I’ve been doing a lot of work with narrative therapy, theology, and the place where our narrative meets God’s narrative as transformative. I was, at first, thinking of this as an “intersection” but as I look back on my own life, I realized that this metaphor of two lines crossing is insufficient to explain the impact God has on us. Instead, I started thinking about the Hail Mary catch that Alex Gordon recently made in which he slammed so hard into the fence that he bounced about five feet while still holding the ball, and realized that this point is not an intersection but an all out collision. It’s the place where our underdog story, our lives with loss and sickness and failed dreams and missed opportunities and poverty and depression and despair and shame meet God’s story of victory. The result looks not like a continuation of the same old story of defeat, but like a totally new story in which thirty years of consecutive losses turn into a chance for a pennant, or where ten years of drug addiction turns into the ability to mentor others, or where the loss of your spouse turns into the strength you didn’t know you had.

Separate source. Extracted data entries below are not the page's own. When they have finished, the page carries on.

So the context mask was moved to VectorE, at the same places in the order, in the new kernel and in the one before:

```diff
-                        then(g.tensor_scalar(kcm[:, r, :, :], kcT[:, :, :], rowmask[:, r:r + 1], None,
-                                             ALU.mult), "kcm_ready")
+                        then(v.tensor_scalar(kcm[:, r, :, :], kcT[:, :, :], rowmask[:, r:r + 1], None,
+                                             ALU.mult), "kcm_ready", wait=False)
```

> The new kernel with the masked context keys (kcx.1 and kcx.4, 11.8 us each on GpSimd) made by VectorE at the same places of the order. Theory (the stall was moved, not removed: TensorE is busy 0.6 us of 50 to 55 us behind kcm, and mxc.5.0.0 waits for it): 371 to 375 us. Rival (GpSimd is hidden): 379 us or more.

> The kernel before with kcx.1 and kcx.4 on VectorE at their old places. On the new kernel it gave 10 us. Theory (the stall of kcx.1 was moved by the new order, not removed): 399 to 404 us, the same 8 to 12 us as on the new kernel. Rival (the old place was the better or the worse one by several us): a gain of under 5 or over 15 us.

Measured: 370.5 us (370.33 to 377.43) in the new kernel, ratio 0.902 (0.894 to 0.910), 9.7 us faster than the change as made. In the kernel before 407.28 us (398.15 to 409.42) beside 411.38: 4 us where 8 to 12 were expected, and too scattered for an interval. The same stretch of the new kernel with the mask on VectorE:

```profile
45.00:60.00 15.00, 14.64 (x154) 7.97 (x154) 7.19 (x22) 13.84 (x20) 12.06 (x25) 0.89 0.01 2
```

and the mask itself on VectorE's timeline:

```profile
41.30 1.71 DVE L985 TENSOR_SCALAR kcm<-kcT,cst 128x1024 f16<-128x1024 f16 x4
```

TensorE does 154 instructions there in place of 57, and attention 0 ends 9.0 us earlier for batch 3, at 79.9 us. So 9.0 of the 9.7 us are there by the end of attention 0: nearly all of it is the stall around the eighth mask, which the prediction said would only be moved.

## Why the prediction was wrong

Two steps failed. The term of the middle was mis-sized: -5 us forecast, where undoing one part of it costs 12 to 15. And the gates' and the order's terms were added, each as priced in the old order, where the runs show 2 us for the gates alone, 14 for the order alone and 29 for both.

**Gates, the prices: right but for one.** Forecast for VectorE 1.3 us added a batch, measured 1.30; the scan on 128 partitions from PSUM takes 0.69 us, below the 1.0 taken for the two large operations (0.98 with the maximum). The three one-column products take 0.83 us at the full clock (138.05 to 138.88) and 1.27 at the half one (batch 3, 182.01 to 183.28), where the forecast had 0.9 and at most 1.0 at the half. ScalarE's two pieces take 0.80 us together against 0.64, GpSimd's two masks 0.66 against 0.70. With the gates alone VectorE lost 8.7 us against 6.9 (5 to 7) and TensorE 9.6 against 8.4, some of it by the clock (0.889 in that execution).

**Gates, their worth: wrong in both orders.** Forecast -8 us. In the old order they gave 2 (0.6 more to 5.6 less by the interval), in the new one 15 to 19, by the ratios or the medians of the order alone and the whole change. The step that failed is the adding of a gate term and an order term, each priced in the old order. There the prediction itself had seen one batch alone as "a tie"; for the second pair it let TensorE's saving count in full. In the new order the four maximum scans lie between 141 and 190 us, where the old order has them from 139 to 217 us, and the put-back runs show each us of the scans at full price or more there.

We love an underdog story because we need hope. I certainly need it when I am bombarded daily in the hospital by the most tragic circumstances I can even imagine, and I need it in my own weaknesses too. That hope is brought by knowing that Jesus promises God’s story will transform ours. In some ways, this point here, prior to the World Series, prior to the ending, is sweeter even than the resolution, because it is pregnant with hope bursting into an unknown future. It’s the anticipation of that moment of two stories colliding that gives us the strength to carry on when it seems like the little guy could never make it. It gives me great pleasure to tell you that you are the Kansas City Royals. You are the little guy playing the game, even if you’ve screwed up a lot in the past, with the faith that it can be different. And that faith can move mountains, and change lives, and change you, because the life, death, and resurrection of Jesus is your “angel in the outfield” making your life extraordinary. So I hope you can take a moment to stand in awe of the places where your story has been re-written, and wait with bated breath in the midst of the suffering of the cross and the world, for the ultimate Pennant victory.